Choi Won Bok, Seo Seung Hyeon, Yoo Woo Hyun, Kim Su Young, Kwak Min Jung
Department of Pediatrics, Pusan National University Hospital, Pusan National University School of Medicine, Busan, Korea.
Department of Pediatrics, Pusan National University Children's Hospital, Pusan National University School of Medicine, Yangsan, Korea.
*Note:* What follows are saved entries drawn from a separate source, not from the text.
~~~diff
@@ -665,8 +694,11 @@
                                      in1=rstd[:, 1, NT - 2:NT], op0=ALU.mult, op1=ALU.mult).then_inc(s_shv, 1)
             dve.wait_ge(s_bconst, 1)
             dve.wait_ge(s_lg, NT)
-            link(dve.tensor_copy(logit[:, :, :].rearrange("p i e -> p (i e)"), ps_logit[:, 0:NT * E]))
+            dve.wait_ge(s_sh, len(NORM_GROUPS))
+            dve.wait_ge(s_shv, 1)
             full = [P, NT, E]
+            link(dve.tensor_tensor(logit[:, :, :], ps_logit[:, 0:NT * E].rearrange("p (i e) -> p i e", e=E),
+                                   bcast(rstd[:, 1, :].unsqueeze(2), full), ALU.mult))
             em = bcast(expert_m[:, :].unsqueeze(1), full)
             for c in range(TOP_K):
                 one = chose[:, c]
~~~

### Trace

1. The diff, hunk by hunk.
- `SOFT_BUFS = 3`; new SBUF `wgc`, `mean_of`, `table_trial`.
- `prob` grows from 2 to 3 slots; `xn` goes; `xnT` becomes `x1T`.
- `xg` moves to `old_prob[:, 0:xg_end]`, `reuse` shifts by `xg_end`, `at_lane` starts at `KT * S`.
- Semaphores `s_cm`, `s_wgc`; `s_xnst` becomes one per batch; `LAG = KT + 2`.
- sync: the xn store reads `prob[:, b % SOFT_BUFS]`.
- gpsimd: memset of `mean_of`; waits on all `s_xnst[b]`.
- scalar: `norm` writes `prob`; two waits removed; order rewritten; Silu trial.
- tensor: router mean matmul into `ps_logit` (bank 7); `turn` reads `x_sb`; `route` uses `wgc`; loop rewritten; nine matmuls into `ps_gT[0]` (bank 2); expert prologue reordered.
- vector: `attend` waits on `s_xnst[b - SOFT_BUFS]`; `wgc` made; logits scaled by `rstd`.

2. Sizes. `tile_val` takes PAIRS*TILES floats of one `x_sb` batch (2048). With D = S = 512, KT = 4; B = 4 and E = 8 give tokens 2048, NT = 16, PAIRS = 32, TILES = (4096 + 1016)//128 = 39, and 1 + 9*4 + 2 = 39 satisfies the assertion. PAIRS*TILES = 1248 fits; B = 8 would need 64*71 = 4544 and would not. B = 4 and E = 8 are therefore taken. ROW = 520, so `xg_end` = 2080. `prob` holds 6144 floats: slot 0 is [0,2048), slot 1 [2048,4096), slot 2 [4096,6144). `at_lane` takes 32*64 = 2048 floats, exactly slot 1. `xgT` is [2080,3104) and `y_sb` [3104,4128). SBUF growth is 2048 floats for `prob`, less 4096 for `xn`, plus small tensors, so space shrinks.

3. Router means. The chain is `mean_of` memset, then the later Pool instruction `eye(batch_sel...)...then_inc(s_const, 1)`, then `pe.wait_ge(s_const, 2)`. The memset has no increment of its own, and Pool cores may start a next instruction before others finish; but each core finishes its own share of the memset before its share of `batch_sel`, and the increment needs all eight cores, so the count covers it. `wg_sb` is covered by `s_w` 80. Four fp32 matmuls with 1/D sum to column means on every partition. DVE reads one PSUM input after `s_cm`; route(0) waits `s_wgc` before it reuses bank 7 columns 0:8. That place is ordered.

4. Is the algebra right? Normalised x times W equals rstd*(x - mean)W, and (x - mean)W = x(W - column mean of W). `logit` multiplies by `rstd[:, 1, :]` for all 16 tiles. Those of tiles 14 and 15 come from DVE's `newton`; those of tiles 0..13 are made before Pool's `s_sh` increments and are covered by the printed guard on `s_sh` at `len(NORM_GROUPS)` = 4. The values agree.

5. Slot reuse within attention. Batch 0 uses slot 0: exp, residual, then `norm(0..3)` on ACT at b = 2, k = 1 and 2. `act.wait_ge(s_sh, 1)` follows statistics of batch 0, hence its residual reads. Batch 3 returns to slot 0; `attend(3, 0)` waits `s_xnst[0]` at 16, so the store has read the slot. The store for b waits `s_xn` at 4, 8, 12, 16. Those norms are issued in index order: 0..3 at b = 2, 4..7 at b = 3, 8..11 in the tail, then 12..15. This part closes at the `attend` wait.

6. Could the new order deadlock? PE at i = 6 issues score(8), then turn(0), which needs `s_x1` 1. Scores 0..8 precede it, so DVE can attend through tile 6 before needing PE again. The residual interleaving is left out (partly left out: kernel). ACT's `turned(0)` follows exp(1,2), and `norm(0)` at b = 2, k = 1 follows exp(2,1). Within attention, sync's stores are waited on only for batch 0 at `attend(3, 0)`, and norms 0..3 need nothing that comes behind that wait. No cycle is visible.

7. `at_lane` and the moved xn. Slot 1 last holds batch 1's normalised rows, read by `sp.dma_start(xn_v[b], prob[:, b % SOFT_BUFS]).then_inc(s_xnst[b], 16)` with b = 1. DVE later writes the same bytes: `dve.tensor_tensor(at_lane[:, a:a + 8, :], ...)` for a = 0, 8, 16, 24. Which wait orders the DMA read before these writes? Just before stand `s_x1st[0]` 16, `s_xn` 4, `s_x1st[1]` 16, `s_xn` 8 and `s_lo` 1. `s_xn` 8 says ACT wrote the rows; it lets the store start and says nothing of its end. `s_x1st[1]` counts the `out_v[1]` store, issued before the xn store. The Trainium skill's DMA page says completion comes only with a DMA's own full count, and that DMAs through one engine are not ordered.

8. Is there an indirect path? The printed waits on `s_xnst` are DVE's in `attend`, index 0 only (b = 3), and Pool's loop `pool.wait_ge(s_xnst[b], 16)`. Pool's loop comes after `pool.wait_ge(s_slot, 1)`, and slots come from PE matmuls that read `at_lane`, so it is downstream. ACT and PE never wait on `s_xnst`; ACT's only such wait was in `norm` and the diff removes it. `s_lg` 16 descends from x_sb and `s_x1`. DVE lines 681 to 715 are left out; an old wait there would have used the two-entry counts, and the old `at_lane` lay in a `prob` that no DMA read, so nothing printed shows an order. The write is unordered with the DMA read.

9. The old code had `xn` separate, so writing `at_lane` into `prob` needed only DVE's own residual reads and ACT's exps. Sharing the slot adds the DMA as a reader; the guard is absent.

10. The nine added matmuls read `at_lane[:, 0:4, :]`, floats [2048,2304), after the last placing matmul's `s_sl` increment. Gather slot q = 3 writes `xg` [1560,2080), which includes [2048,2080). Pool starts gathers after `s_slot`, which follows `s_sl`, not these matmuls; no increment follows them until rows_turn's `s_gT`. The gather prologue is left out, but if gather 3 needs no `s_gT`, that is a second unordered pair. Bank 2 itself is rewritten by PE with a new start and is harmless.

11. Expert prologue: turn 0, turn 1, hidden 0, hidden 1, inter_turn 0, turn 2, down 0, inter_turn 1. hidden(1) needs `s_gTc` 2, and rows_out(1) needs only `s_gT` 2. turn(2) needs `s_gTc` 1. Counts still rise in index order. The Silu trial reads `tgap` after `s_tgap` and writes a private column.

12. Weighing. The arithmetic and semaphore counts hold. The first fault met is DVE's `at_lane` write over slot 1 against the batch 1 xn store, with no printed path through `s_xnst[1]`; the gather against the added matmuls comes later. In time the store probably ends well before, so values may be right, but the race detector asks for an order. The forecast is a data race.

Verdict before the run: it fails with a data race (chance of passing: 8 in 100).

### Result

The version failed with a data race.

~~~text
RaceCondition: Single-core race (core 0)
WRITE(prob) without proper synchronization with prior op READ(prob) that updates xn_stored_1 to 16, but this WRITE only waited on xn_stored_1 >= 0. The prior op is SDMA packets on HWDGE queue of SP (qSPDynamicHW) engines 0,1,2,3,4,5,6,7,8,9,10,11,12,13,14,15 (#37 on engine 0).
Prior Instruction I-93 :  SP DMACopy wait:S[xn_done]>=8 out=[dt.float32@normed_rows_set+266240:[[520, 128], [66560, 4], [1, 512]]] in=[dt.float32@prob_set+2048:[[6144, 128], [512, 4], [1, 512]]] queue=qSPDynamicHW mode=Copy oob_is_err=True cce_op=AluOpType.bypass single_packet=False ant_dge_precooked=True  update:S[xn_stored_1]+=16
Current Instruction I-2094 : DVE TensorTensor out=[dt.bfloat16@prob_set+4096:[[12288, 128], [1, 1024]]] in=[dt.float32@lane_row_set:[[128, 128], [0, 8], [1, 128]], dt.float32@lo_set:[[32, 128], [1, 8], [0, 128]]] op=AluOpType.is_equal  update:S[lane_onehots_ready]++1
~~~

Ann Pediatr Endocrinol Metab. 2015 Sep;20(3):162-5. doi: 10.6065/apem.2015.20.3.162. Epub 2015 Sep 30.
Leri-Weill dyschondrosteosis is characterized by SHOX deficiency, Madelung deformity, and mesomelic short stature. In addition, SHOX deficiency is associated with idiopathic short stature, Turner syndrome, and Langer mesomelic dysplasia. We report the first case of a Leri-Weill dyschondrosteosis patient confirmed by SHOX gene mutation analysis in Korea. The patient, who was a 7-year-old female, showed short stature. Her height and weight were 108.9 cm (<3rd percentile) and 19.7 kg (5th-10th percentile), respectively. Her arm span, height of trunk, leg length, and sitting length were 100.5 cm, 58 cm, 50.9 cm, and 62.5 cm, respectively. Her body proportion was 1.13:1. Extremities to trunk ratio was 2.61. Her hand radiograph showed Madelung deformity. And the growth hormone stimulation test showed a normal response. Furthermore, because of Madelung deformity with idiopathic short stature, she was suspected of SHOX deficiency. We performed SHOX gene mutation analysis and found a c.491G>A (p.W164X) mutation of the SHOX gene. Accordingly, this patient was diagnosed with Leri-Weill dyschondrosteosis. Recently, many mutations have been reported in the SHOX gene. However, to date, mutation analysis of the SHOX gene for Leri-Weill dyschondrosteosis has not been reported in Korea as yet. We report the first case of a Leri-Weill dyschondrosteosis patient confirmed by mutation analysis of the SHOX gene.
莱里-韦尔软骨发育不全症的特征是矮小同源盒基因(SHOX)缺乏、马德隆畸形和中肢短小身材。此外,SHOX缺乏与特发性矮小症、特纳综合征和朗格中肢发育不良有关。我们报告了韩国首例经SHOX基因突变分析确诊的莱里-韦尔软骨发育不全症患者。该患者为一名7岁女性,身材矮小。她的身高和体重分别为108.9厘米(低于第3百分位数)和19.7千克(第5至第10百分位数)。她的臂展、躯干高度、腿长和坐高分别为100.5厘米、58厘米、50.9厘米和62.5厘米。她的身体比例为1.13:1。四肢与躯干的比例为2.61。她的手部X光片显示出马德隆畸形。生长激素刺激试验显示反应正常。此外,由于患有马德隆畸形和特发性矮小症,她被怀疑存在SHOX缺乏。我们进行了SHOX基因突变分析,发现SHOX基因存在c.491G>A(p.W164X)突变。因此,该患者被诊断为莱里-韦尔软骨发育不全症。最近,SHOX基因已报道了许多突变。然而,迄今为止,韩国尚未报道过针对莱里-韦尔软骨发育不全症的SHOX基因突变分析。我们报告了首例经SHOX基因突变分析确诊的莱里-韦尔软骨发育不全症患者。